■ TRY IT
Gather all lines from the material that contain the word "enumerate".

■ DATA EXCERPTS
++++++++++

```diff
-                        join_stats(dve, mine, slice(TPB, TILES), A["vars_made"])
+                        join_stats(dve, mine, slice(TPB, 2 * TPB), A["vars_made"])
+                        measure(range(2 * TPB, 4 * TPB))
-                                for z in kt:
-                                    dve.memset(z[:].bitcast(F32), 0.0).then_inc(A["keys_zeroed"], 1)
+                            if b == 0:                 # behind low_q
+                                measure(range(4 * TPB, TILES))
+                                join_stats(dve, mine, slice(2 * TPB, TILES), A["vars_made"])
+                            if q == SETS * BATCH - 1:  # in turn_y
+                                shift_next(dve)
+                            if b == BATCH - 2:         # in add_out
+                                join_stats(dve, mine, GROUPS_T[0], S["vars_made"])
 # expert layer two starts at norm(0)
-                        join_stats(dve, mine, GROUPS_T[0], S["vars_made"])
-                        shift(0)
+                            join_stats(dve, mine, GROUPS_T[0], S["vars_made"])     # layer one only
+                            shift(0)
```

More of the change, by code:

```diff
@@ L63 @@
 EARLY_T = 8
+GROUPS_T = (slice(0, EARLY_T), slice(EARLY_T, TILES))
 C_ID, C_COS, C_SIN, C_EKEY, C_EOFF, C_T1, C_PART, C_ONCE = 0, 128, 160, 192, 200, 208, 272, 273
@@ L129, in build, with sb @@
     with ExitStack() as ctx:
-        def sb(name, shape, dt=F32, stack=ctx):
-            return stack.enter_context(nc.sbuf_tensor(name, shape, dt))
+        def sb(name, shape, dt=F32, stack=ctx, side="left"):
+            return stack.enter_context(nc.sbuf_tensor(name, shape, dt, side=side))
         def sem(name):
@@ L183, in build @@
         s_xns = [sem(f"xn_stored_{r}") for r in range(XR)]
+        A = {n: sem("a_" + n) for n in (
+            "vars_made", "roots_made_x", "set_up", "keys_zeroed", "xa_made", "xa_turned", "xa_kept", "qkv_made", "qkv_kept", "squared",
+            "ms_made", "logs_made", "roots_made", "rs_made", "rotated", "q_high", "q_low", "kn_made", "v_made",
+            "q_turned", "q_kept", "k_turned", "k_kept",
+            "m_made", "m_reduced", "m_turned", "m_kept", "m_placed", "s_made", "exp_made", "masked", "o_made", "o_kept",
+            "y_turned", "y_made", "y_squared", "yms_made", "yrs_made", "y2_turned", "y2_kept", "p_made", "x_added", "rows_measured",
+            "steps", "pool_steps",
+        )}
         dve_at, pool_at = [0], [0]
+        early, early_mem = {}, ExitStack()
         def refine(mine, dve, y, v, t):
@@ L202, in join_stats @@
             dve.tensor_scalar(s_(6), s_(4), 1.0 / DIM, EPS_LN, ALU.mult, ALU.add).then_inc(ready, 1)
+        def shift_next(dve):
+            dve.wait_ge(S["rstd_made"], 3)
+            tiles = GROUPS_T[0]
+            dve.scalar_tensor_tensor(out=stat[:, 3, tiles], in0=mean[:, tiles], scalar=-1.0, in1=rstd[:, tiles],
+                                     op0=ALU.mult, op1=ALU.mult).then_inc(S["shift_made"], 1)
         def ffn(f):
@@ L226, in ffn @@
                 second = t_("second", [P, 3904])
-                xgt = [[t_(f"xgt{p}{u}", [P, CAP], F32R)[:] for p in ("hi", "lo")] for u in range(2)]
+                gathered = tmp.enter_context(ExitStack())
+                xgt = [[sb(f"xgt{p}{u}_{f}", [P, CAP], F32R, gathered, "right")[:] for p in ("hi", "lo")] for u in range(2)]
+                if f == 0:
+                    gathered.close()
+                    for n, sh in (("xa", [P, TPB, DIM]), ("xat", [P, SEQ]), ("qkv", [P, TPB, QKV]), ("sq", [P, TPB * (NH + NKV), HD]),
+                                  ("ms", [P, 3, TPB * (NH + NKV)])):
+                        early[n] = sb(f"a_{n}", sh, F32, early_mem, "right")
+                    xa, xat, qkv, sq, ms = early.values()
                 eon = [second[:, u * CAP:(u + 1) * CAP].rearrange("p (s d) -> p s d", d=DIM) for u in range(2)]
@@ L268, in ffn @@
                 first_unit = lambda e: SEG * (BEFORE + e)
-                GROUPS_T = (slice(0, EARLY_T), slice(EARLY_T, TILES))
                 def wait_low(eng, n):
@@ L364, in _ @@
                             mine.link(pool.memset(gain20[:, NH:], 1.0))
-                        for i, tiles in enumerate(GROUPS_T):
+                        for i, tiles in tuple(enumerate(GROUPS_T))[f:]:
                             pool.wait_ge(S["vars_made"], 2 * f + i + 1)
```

++++++++++

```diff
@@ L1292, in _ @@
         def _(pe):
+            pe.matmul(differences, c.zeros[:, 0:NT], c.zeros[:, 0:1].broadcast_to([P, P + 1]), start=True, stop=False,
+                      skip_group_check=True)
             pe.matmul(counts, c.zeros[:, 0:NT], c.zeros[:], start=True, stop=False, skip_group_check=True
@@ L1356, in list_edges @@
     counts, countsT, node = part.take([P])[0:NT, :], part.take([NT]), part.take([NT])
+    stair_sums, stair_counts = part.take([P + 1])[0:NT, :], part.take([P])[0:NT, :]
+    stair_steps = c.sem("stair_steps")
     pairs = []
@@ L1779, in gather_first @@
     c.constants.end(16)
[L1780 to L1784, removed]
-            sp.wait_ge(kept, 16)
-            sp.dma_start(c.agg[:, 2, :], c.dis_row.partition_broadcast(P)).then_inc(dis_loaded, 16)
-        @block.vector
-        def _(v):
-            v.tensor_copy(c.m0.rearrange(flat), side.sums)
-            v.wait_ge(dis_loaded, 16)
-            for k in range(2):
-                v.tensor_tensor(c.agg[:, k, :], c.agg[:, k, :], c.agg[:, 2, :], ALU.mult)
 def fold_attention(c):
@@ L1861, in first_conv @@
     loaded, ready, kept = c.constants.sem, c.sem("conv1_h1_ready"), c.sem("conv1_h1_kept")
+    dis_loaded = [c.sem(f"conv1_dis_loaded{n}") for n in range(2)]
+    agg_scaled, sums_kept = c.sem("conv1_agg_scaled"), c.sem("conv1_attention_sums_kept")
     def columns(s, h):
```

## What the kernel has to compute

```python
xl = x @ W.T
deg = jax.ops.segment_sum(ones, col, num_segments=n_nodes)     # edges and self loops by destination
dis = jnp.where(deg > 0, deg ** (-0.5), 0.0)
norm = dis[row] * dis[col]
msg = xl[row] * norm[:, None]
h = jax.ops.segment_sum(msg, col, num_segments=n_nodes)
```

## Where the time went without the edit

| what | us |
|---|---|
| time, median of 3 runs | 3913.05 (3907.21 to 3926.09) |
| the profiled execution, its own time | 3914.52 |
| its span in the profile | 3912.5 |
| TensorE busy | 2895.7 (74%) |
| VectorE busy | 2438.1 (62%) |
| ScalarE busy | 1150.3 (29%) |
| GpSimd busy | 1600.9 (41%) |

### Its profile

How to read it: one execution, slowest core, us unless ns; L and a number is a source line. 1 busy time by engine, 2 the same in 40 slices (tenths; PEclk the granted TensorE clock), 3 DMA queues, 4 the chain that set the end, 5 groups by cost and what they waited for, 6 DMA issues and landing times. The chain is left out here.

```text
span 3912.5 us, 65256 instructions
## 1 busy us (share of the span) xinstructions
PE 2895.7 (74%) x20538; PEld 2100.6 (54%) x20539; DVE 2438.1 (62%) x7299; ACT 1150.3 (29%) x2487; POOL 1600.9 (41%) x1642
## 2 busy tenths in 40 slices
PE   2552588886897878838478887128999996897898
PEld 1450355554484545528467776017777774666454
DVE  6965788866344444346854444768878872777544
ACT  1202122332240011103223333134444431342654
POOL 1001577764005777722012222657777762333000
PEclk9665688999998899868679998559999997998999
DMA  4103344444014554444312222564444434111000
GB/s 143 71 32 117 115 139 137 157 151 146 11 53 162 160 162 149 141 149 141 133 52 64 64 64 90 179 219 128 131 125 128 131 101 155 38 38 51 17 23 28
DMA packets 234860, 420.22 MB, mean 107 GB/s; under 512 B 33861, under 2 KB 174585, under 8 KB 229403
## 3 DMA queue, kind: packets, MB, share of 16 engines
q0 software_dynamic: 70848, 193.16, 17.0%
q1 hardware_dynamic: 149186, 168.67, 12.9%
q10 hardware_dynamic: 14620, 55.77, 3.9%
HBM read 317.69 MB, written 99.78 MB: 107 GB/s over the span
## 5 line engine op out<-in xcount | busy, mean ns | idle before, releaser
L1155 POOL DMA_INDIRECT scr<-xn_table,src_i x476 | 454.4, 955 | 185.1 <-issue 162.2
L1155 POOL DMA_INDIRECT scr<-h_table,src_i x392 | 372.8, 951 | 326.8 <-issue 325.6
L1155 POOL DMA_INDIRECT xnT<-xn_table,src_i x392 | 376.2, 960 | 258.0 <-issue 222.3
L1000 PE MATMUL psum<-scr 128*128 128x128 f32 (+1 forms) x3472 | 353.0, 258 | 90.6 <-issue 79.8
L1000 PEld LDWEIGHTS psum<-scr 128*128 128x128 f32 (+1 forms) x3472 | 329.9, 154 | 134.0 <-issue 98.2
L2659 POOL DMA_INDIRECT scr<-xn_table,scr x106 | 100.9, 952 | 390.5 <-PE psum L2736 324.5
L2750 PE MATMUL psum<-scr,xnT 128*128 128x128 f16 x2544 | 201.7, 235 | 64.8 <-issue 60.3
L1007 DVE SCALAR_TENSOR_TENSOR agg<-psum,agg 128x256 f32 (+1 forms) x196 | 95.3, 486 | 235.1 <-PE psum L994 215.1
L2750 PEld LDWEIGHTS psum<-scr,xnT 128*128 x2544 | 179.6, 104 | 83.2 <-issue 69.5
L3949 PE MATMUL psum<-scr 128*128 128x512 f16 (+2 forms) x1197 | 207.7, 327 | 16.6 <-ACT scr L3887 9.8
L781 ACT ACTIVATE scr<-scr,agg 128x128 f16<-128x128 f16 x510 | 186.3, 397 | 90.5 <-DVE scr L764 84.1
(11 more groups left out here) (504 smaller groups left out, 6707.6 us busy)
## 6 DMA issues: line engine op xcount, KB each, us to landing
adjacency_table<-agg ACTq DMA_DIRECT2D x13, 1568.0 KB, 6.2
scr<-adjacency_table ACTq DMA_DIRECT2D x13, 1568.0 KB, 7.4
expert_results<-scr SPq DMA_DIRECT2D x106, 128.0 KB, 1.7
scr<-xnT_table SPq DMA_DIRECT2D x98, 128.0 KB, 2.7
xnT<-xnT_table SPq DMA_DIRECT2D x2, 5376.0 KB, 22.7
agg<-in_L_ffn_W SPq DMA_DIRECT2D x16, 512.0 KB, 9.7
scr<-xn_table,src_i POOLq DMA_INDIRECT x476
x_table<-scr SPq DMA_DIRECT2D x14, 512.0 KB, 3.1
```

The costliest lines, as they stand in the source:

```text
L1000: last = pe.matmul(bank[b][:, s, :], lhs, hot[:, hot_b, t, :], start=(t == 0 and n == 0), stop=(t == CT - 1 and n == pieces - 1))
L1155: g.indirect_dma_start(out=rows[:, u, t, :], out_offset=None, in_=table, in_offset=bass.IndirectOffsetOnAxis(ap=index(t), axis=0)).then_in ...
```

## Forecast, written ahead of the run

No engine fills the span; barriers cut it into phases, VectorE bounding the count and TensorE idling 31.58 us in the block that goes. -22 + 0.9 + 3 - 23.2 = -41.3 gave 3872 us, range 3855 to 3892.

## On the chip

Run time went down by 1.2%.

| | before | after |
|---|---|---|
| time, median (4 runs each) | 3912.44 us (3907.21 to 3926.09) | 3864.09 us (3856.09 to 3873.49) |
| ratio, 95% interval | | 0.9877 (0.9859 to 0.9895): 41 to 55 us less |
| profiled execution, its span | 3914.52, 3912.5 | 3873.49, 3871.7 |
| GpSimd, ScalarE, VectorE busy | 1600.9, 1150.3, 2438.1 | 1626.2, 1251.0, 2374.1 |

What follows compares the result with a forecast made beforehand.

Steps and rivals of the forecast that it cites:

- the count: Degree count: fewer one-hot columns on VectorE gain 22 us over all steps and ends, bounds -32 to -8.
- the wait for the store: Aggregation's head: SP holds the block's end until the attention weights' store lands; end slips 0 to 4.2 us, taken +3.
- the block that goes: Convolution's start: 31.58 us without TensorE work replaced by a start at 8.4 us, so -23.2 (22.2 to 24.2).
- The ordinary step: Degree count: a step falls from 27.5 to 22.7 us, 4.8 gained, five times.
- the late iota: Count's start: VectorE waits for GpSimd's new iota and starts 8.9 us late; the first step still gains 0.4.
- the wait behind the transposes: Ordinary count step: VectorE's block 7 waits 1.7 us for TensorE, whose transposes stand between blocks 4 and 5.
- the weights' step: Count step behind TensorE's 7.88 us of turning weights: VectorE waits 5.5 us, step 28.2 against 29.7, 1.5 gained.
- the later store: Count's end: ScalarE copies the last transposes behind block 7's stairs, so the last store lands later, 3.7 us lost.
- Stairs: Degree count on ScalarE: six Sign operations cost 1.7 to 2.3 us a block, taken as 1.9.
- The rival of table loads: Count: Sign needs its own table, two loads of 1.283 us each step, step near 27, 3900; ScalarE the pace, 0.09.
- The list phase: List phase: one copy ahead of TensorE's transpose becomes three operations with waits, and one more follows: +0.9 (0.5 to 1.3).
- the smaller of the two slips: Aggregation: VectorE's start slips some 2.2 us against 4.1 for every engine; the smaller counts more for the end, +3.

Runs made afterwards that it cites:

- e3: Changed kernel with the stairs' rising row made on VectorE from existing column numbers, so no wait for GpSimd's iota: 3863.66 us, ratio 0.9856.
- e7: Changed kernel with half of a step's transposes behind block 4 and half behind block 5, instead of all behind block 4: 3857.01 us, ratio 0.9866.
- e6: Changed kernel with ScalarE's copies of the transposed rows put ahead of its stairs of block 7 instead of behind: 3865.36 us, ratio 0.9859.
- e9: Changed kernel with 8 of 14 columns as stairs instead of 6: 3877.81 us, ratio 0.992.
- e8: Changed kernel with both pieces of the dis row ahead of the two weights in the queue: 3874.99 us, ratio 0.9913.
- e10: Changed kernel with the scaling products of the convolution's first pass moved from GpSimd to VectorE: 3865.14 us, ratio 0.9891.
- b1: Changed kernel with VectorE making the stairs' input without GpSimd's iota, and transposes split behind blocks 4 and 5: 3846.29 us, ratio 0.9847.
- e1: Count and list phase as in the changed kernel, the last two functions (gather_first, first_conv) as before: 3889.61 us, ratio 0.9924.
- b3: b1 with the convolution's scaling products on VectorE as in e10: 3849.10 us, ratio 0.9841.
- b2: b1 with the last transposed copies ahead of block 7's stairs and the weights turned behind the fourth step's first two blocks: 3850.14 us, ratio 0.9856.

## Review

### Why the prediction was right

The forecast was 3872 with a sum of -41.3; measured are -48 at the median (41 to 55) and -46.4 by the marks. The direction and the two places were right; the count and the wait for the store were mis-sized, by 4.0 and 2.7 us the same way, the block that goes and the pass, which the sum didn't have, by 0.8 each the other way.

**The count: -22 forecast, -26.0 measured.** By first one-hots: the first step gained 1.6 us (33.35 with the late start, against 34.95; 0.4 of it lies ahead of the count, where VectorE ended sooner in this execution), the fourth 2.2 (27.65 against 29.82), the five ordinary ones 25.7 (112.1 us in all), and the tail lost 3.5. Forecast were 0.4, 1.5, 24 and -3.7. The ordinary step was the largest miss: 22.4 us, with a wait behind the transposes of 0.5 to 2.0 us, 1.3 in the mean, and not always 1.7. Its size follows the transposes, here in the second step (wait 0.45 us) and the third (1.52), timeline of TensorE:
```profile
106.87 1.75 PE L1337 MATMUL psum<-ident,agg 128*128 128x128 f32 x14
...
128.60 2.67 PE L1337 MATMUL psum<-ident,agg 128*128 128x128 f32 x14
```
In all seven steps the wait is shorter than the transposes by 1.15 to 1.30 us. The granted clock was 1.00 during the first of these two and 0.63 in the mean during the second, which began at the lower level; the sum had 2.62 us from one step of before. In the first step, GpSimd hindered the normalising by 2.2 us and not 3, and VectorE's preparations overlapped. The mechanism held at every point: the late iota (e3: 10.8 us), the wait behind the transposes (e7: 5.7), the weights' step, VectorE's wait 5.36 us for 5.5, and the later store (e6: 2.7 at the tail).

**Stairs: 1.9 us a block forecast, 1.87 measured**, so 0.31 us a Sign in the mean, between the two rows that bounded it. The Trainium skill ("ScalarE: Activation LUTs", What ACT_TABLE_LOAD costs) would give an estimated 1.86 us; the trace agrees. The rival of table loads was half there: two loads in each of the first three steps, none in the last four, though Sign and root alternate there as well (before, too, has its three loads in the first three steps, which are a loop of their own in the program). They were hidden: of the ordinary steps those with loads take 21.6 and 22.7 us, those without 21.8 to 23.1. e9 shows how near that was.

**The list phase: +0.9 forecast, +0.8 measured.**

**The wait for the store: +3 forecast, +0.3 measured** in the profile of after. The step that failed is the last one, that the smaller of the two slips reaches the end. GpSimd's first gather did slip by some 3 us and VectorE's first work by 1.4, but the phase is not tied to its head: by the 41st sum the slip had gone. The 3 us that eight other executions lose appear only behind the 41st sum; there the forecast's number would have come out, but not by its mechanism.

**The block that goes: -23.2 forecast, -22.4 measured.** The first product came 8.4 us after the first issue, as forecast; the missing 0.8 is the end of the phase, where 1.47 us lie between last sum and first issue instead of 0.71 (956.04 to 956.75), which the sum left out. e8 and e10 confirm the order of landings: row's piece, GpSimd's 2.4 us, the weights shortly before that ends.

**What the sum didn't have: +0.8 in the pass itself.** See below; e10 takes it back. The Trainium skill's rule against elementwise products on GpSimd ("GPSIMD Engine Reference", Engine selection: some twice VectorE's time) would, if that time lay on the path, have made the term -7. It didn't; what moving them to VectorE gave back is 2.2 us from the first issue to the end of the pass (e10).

++++++++++

■ ANSWER AREA
-                        for i, tiles in enumerate(GROUPS_T):
+                        for i, tiles in tuple(enumerate(GROUPS_T))[f:]:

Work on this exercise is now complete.